SAIBETIK— Dalam dunia sastra, hasil terjemahan sebuah karya sangat bergantung pada wawasan dan sensitivitas penerjemah. Hal ini disampaikan oleh Dr. M. Yuseano Kardiansyah, dosen Universitas Teknokrat Indonesia (UTI), dalam sesi Bincang Sastra Terjemahan yang digelar oleh Lamban Sastra bekerja sama dengan UTI di Lantai 2 Perpustakaan Daerah Lampung, Jumat (23/5/2025) petang.
Menurut Seno — sapaan akrabnya — satu karya sastra yang diterjemahkan oleh tiga orang penerjemah bisa menghasilkan tiga versi yang berbeda.
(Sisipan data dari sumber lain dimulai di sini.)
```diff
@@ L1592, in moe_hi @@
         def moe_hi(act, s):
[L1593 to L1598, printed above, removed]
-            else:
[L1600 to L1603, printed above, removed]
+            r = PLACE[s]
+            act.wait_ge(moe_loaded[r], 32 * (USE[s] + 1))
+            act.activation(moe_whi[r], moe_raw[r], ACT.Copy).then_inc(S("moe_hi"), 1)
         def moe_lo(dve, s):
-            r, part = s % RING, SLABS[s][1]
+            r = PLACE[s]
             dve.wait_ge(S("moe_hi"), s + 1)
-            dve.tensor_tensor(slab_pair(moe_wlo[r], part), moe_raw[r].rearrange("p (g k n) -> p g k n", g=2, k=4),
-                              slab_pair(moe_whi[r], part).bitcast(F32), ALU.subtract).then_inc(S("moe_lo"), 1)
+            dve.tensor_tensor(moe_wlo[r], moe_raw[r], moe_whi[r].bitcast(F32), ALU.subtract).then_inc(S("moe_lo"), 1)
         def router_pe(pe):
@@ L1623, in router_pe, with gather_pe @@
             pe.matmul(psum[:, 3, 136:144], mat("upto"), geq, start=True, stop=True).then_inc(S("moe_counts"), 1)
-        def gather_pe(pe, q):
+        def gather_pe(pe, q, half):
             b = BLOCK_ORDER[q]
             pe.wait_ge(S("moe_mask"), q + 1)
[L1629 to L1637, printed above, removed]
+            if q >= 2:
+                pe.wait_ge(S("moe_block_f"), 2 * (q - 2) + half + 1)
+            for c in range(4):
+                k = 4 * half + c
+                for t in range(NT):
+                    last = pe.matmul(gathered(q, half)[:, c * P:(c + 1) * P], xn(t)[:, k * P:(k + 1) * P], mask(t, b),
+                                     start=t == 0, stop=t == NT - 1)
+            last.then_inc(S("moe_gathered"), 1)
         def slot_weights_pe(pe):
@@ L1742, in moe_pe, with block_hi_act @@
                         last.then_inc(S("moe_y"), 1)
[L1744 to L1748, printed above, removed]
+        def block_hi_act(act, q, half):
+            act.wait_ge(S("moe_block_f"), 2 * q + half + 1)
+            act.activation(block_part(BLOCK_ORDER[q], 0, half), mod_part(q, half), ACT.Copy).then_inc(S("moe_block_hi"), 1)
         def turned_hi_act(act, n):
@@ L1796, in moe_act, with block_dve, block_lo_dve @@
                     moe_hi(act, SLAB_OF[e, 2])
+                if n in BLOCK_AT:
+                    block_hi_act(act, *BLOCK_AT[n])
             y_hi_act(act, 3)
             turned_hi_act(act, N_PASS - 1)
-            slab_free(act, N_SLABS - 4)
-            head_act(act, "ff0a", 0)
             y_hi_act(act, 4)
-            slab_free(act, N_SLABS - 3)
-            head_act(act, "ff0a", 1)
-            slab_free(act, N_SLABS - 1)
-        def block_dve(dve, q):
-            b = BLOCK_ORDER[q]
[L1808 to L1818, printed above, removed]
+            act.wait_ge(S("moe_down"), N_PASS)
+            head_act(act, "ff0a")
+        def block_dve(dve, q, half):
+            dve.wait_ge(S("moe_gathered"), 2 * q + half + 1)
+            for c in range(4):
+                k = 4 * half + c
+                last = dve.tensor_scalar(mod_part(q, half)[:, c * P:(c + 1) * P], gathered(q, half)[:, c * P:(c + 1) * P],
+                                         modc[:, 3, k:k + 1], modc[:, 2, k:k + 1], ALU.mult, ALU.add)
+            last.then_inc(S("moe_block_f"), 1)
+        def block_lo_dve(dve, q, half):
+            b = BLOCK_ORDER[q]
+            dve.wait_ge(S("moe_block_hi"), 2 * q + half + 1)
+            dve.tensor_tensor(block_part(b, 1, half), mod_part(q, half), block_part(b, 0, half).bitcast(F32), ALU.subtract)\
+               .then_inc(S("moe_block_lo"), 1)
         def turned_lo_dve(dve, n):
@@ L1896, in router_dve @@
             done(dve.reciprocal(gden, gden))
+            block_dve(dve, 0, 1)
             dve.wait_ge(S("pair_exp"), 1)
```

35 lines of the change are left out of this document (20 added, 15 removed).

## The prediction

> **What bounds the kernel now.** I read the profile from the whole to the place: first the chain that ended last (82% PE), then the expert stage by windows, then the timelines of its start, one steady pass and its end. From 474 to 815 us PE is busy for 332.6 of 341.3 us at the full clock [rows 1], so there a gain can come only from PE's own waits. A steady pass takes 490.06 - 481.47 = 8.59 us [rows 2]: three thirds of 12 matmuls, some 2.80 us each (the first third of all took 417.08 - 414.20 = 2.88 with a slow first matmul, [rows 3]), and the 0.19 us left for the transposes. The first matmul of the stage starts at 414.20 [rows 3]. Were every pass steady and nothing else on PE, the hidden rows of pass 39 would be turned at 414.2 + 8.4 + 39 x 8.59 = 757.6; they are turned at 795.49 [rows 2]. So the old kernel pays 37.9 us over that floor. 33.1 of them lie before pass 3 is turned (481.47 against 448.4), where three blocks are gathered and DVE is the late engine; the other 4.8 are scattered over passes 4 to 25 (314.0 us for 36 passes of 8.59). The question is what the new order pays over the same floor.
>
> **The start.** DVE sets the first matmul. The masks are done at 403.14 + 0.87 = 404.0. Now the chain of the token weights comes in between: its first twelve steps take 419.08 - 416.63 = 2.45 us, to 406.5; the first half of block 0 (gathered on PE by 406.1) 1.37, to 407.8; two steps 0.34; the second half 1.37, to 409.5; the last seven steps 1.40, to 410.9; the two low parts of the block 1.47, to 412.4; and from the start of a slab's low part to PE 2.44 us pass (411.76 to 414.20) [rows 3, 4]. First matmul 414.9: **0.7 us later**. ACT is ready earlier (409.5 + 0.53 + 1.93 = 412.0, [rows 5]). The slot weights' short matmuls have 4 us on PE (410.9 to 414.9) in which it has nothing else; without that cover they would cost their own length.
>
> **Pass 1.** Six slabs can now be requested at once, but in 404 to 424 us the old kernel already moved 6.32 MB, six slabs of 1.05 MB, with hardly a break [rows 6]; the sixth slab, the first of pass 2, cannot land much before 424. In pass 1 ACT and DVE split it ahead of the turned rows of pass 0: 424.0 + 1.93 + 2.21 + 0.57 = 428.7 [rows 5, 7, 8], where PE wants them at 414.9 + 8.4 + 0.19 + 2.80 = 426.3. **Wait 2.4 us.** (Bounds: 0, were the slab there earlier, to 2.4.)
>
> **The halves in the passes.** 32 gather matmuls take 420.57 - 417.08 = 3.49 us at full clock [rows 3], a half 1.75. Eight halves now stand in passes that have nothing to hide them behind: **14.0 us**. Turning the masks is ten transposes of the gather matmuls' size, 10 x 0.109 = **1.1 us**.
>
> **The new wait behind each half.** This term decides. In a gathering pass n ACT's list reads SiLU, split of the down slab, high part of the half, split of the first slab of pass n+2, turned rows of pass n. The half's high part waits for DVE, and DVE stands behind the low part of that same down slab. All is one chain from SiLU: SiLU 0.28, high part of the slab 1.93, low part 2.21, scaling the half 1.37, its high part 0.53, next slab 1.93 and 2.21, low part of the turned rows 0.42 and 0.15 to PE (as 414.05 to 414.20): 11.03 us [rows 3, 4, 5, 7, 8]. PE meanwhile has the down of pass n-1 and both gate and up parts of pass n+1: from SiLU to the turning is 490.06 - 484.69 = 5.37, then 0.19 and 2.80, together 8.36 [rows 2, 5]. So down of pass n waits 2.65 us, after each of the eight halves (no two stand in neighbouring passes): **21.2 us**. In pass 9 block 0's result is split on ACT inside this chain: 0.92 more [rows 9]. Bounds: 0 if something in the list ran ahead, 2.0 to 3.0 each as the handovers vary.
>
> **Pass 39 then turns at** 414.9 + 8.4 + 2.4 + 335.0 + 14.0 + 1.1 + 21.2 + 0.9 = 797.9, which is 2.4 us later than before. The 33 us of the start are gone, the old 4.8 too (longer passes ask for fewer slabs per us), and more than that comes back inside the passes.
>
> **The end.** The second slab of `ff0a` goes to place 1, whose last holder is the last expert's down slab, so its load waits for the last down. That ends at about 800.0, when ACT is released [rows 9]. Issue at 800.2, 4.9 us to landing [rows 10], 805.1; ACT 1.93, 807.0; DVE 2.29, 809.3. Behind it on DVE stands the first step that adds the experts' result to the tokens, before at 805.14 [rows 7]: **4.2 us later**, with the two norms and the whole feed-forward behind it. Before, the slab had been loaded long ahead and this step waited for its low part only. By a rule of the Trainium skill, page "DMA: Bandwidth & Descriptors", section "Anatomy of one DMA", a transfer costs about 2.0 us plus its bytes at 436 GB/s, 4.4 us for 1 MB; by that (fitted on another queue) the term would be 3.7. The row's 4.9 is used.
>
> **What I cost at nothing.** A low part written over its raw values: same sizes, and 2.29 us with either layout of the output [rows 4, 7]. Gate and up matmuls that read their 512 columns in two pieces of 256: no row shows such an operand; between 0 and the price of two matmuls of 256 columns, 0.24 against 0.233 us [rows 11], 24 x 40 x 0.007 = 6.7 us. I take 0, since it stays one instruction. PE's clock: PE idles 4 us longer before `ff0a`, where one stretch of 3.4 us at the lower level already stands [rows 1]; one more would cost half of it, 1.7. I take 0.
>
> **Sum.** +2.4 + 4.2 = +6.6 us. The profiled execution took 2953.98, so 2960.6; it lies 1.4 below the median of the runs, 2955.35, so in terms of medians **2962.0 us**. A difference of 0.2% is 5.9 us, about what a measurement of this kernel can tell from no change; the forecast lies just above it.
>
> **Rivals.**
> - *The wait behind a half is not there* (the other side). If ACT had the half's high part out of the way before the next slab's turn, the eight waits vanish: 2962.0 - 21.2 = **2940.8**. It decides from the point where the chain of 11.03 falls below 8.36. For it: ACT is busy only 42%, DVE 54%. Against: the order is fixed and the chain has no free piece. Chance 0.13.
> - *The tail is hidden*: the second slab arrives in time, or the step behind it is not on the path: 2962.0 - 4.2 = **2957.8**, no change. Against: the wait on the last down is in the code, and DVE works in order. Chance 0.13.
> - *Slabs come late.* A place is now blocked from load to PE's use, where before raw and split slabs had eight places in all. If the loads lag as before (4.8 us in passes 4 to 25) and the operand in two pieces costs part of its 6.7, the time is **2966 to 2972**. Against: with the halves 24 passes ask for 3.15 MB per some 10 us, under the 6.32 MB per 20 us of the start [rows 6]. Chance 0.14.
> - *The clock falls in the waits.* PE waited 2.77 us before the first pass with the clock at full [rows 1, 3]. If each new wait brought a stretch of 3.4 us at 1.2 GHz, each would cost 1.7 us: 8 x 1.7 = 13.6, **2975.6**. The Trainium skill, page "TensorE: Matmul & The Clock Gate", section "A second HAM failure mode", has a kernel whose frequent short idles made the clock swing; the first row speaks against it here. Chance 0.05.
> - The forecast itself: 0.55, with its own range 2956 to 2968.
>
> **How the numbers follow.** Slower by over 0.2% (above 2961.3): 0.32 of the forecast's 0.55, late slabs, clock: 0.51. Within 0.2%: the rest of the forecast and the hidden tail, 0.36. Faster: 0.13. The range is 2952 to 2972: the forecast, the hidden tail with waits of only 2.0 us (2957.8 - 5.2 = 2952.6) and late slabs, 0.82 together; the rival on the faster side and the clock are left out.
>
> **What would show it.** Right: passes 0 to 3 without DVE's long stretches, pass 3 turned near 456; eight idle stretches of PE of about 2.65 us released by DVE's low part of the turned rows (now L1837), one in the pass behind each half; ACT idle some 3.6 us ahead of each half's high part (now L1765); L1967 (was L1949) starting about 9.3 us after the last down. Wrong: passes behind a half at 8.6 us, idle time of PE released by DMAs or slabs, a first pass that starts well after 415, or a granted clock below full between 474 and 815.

“Setiap penerjemah membawa wawasan, ideologi, selera, dan pemahaman sendiri terhadap teks asli,” ujarnya.
Ia juga menyoroti pentingnya kepekaan terhadap unsur lokal dalam karya sastra. “Jika karya itu mengandung budaya lokal, maka penerjemah wajib memahami konteks lokal tersebut agar makna tidak hilang dalam proses penerjemahan,” tegasnya.
Diskusi yang berlangsung hangat ini diikuti lebih dari 50 peserta, terdiri dari mahasiswa UTI, pelajar SMA Al Huda Jati Agung, seniman, dan akademisi dari berbagai perguruan tinggi di Bandar Lampung.
Kegiatan dipandu oleh Fitri Angraini, S.S., M.Pd., Direktur Lamban Sastra, dan menghadirkan sejumlah tokoh penting, seperti:
- Dr. Laila Ulsi Qodriani, S.S., M.A. (Kaprodi Magister Bahasa Inggris UTI)
- Peri Darmawan (Kabid Pelayanan Dispursip)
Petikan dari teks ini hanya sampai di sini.